Neues Archiv: Ein Nachteil, aber viele Vorteile für Kempen
Kreisarchivar Michael Habersack erläuterte im Kulturausschuss die künftige Arbeitsweise im Neubau in Dülken.
Kempen. Eine leichte Entscheidung war das nicht. Nachdem der Kreis Viersen beschlossen hatte, sein Kreisarchiv in einem Neubau in Dülken unterzubringen, entschied sich die Kempener Politik mit Blick auf die Kosten mehrheitlich, dass man kein eigenes Stadtarchiv bauen will. Das Kempener Archivgut wandert mit nach Dülken, wenn die Unterlagen 2020 die Burg verlassen. Nur die SPD stimmte in der Ratssitzung gegen diesen Vorschlag der Stadtverwaltung. Nun gilt es nach vorne zu blicken. Wie geht die Archivarbeit in Zukunft weiter? Um darüber zu sprechen, war Kreisarchivar Michael Habersack zu Gast im Kempener Kulturausschuss und stellte sich den Fragen.

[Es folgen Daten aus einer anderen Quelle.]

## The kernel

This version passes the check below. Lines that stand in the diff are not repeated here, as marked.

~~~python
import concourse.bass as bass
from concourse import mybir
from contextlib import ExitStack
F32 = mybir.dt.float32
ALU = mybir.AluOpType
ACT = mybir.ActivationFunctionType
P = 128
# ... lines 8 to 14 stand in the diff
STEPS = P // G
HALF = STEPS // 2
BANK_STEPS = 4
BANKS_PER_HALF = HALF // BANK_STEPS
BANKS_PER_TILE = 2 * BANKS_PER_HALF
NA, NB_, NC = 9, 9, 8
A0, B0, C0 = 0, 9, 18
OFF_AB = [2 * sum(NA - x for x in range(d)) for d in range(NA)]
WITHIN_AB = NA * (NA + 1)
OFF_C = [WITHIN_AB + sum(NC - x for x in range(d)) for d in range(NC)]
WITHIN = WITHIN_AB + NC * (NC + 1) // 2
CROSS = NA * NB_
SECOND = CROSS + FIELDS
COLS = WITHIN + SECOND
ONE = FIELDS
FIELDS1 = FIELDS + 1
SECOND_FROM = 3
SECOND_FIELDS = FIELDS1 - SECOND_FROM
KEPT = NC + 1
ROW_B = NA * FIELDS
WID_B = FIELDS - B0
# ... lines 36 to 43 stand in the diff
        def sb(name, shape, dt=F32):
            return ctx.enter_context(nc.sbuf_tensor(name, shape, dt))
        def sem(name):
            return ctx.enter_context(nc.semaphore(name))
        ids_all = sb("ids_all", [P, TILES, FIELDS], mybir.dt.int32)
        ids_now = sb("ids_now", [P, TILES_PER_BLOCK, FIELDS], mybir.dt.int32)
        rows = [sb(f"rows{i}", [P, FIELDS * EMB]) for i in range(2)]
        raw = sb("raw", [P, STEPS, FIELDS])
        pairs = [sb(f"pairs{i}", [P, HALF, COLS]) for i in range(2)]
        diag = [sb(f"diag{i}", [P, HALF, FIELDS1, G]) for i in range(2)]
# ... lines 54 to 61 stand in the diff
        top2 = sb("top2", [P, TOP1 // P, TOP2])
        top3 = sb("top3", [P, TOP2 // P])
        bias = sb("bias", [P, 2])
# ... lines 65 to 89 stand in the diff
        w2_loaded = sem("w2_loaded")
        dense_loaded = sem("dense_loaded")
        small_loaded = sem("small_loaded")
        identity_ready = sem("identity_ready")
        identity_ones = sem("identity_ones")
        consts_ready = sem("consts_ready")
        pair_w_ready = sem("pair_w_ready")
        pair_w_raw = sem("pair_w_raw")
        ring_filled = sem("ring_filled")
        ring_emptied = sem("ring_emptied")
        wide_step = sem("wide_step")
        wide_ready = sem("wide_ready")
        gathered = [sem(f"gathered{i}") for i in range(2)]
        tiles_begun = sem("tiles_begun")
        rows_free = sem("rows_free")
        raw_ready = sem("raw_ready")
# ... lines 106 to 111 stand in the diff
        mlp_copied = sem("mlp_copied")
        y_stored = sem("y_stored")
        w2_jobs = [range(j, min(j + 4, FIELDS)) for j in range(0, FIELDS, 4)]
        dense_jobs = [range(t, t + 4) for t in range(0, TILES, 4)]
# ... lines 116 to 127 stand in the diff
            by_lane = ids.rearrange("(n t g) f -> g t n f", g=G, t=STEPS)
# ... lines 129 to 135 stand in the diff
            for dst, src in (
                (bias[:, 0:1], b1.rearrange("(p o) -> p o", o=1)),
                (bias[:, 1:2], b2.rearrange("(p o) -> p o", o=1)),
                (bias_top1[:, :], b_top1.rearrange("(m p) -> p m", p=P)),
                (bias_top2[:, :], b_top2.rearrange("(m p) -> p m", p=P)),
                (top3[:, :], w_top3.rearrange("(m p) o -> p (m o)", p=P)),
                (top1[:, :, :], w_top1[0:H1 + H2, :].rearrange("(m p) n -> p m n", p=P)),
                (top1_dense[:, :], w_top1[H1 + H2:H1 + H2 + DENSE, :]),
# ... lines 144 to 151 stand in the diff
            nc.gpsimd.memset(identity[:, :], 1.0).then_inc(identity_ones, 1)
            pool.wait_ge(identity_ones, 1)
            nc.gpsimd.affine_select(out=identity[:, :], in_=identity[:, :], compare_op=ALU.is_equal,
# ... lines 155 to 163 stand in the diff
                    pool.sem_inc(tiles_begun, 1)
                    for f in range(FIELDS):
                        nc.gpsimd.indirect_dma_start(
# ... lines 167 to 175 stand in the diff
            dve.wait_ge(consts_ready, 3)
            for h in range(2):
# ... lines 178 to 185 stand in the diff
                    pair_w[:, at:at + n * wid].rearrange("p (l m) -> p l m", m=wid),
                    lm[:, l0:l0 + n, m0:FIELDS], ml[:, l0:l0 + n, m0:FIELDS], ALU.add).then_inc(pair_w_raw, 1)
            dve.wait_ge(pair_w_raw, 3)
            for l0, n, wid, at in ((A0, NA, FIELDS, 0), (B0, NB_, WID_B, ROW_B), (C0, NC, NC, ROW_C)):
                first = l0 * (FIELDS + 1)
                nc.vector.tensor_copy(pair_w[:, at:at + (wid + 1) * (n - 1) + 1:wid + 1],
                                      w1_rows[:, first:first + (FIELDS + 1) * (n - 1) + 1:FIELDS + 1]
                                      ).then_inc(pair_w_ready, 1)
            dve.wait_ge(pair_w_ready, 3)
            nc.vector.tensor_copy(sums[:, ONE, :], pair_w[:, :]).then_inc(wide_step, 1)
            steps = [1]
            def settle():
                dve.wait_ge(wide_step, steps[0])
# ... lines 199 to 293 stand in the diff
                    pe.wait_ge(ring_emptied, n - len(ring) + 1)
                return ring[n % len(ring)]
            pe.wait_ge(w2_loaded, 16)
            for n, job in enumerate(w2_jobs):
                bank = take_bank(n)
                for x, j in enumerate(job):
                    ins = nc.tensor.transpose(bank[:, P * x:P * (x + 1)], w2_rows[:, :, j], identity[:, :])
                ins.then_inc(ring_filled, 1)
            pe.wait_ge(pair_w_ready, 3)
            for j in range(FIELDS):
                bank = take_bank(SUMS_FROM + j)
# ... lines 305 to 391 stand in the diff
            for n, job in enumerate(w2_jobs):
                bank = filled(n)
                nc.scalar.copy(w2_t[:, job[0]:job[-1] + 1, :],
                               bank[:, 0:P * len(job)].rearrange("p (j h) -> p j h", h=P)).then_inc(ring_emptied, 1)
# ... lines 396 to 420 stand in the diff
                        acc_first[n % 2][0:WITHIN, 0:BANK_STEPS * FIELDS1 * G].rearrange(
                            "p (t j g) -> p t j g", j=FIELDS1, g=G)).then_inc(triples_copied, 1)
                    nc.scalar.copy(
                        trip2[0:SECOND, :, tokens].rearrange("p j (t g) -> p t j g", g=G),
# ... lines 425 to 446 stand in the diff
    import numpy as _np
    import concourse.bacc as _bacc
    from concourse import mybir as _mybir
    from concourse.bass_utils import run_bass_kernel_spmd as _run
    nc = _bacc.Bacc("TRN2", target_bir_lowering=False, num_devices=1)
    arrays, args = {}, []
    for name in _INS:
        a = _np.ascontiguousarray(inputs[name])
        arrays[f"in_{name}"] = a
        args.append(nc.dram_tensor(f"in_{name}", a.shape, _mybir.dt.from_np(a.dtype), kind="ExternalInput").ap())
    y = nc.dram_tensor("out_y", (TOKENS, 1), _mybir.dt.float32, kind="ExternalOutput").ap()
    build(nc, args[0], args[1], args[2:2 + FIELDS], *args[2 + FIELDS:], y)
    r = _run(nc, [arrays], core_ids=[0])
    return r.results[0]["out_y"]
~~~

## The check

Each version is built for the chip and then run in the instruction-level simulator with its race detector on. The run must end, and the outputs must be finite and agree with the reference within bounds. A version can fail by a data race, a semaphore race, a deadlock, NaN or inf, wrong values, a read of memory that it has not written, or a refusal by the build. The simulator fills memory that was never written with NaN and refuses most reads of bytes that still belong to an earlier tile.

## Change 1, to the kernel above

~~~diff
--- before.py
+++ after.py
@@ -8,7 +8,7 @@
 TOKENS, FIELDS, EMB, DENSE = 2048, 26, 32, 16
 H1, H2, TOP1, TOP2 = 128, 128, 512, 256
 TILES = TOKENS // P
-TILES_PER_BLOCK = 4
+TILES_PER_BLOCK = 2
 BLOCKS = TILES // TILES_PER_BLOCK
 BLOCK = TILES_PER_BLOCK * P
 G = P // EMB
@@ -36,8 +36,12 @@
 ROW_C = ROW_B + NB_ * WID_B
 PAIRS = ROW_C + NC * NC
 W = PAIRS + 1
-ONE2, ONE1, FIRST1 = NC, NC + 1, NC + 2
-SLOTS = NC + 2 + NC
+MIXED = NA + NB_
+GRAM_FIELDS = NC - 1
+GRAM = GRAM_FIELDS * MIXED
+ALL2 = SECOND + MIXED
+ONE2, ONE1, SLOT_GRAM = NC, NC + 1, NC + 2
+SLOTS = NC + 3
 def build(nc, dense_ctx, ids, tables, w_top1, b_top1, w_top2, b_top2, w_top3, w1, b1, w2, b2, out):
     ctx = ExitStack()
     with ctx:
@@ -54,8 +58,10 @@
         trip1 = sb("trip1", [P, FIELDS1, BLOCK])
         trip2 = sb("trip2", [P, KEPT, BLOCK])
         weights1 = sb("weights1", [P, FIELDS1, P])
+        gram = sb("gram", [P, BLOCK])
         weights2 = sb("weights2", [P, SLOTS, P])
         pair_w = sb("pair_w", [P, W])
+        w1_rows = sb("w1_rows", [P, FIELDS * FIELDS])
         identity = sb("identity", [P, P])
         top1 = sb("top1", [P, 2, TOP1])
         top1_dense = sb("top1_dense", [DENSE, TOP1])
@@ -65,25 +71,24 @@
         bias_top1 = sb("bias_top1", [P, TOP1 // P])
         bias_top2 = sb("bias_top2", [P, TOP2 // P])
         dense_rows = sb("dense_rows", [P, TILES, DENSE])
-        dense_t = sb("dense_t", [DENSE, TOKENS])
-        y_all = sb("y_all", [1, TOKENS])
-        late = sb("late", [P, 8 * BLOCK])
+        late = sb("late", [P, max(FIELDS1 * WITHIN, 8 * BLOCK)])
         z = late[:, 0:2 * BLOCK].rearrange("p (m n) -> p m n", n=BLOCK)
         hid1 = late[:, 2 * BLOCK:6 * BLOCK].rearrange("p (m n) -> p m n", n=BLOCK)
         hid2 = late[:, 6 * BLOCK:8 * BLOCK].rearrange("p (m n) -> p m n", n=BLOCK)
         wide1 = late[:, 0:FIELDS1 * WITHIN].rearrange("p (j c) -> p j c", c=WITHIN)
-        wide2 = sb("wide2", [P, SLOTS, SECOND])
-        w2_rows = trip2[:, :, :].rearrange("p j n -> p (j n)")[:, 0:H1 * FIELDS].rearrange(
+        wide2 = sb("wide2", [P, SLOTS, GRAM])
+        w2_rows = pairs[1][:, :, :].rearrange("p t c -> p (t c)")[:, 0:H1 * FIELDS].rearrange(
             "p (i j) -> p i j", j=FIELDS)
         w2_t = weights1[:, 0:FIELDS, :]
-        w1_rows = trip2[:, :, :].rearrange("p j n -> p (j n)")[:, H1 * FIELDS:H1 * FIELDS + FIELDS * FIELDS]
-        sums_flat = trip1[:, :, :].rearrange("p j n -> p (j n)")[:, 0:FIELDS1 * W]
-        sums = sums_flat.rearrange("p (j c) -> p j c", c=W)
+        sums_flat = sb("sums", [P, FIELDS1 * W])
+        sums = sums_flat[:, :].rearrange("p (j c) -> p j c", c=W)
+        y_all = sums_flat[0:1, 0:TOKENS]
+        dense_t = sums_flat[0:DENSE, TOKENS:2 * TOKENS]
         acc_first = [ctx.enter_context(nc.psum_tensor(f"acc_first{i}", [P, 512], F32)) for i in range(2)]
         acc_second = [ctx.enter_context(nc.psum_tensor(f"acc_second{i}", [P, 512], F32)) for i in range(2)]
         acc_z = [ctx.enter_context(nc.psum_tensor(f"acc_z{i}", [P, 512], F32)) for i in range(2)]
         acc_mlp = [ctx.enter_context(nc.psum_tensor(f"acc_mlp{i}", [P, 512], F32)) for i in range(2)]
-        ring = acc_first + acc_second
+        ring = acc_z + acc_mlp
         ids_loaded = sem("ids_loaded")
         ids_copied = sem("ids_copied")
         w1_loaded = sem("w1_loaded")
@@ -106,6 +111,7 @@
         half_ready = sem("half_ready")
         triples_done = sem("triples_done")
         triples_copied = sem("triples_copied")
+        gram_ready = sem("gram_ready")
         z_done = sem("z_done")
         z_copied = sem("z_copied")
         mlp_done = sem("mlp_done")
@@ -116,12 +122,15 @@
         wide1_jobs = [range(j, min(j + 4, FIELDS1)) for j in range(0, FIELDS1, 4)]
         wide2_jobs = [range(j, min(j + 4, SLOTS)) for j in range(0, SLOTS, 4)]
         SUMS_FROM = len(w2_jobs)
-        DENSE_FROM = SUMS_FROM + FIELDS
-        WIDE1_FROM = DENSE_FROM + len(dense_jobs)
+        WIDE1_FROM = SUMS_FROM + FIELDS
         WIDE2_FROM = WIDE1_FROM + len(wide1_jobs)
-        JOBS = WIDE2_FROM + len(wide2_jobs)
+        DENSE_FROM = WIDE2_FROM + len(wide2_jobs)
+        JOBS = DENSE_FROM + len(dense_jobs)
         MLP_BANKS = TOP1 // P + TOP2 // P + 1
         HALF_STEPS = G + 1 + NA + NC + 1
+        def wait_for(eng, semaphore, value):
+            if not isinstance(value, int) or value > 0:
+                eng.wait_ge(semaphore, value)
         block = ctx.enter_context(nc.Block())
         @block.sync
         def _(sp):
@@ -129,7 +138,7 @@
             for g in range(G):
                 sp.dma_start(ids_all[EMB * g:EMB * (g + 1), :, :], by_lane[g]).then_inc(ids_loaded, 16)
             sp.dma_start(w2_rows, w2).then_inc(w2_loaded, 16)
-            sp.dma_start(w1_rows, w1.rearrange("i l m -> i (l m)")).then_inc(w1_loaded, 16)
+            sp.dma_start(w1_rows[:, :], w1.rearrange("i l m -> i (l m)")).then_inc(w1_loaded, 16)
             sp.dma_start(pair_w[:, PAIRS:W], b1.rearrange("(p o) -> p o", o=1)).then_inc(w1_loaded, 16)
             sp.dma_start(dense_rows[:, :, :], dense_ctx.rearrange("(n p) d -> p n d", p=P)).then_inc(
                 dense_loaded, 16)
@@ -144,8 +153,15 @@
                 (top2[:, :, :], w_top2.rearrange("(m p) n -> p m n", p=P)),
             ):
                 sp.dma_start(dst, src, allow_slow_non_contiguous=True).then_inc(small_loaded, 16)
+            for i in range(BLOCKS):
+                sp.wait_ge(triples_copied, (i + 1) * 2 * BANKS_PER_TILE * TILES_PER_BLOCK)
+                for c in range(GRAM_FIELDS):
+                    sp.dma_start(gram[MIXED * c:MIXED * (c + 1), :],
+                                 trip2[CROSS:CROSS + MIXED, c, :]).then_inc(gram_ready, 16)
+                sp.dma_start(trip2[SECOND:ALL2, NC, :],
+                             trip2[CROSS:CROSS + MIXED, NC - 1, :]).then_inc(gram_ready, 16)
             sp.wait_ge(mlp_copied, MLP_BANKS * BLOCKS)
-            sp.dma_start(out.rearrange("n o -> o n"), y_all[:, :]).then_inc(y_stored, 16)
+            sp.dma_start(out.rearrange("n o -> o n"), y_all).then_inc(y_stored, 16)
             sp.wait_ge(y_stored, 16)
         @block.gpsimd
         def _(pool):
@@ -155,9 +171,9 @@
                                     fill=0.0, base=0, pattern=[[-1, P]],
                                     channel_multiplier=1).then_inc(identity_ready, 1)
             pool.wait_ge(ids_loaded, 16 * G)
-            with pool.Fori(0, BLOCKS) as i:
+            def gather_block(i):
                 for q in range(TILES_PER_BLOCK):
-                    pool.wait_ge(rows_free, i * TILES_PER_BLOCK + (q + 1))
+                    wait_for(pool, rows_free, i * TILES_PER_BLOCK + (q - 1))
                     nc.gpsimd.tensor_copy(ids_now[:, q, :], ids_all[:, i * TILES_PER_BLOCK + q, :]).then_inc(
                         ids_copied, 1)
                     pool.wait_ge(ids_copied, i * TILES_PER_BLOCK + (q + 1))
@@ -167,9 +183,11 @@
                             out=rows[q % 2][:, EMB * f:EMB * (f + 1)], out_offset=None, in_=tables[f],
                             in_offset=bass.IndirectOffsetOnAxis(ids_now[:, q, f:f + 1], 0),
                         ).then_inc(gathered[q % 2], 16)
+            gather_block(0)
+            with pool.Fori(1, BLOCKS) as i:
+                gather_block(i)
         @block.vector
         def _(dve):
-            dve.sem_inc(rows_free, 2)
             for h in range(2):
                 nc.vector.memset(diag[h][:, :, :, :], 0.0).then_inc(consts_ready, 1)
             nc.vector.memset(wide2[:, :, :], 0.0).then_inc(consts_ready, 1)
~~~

Seit Juli ist der promovierte Landesarchivrat für das Kreisarchiv tätig und hat die Nachfolge des inzwischen in den Ruhestand getretenen Gerhard Rehm angetreten. Für Habersack, der zuvor Referent in der Archivberatung beim Landschaftsverband Rheinland war, sei das Stellenangebot aus dem Kreis Viersen besonders verlockend gewesen, weil sich der Neubau abzeichnete und er die Möglichkeit habe, die funktionalen Abläufe eines Archives zu gestalten.
Das neue Archiv wird ein Gebäude mit fensterlosem Kubus in der Mitte, um den herum Räume für Büros, Lesesaal und Vortragsräume, Platz für Heimatvereine und Bibliothek, Bereiche für Anlieferung, Quarantäne, Reinigung und Restaurierungsarbeiten und mehr angeordnet werden. Auch für die Nutzer sieht Habersack Vorteile. So gibt es einen Vortragsraum, der teilbar ist, so dass zum Beispiel zwei Klassen gleichzeitig zu Besuch sein können. In der Burg musste dafür der Lesesaal herhalten.
Einen Nachteil aus Kempener Sicht kann Habersack nicht leugnen. Die Kempener müssen nun weitere Wege in Kauf nehmen. Das gilt auch für Schulklassen, die sich mit Archivarbeit im Unterricht befassen.
Michael Habersack sieht das Kreisarchiv in der Zusammenarbeit mit Schulen auf einem guten Weg — und das soll auch so bleiben. Es gebe vier Bildungspartnerschaften. In Kempen hob er besonders die Zusammenarbeit mit dem Thomaeum hervor, die auch in Zukunft fortgeführt werden soll. Dazu soll es auch ein „aufsuchendes Programm“ geben, sprich: Archivmitarbeiter gehen in die Schulen, um dort mit den Klassen zu arbeiten.
Für die Archivmitarbeiter sei es ein Vorteil, dass es in Zukunft nicht mehr mehrere Standorte geben wird. Das spare Zeit, die sinnvoller verwendet werden könne.
Das Stadtarchiv Kempen bleibe eine eigene Bestandsobergruppe des Kreisarchivs. Die Mitarbeiter seien aber nicht nach Orten, sondern nach Bereichen zuständig. Je nachdem, ob man sich also für Sozialverwaltung oder Kulturverwaltung interessiert, habe man dann unterschiedliche Ansprechpartner. Das Personal soll aufgestockt werden. Zwei Stellen seien ausgeschrieben, so Habersack.
Das Thema Digitalisierung will Habersack weiterführen. Es gebe einen großen Bestand an Personenstandsregistern, die nun nach und nach digitalisiert würden. Auch den Kempener Urkundenbestand hat der Historiker dafür im Blick. Bisher blieben die Urkunden wenig beachtet. „Wir haben keine 40 Nutzungen pro Jahr. Ich gehe davon aus, dass wir diese Zahl durch die Digitalisierung erhöhen können“, so Habersack. Zurzeit sei man dabei einen geeigneten Scanner anzuschaffen, der zum Beispiel auch Urkunden mit Wachssiegel erfassen kann.
Der Umzug der Archivgüter werde genauestens vorbereitet. „Vorher wird feststehen, welcher Karton in welches Regal geht“, so Habersack. Mit Blick auf den eigentlichen Umzug ist er daher recht entspannt. Dafür würde ein Umzugsunternehmen mit Erfahrung in diesem Bereich beauftragt. Der Archivleiter schätzt, dass dies innerhalb von sechs Wochen über die Bühne gehen wird.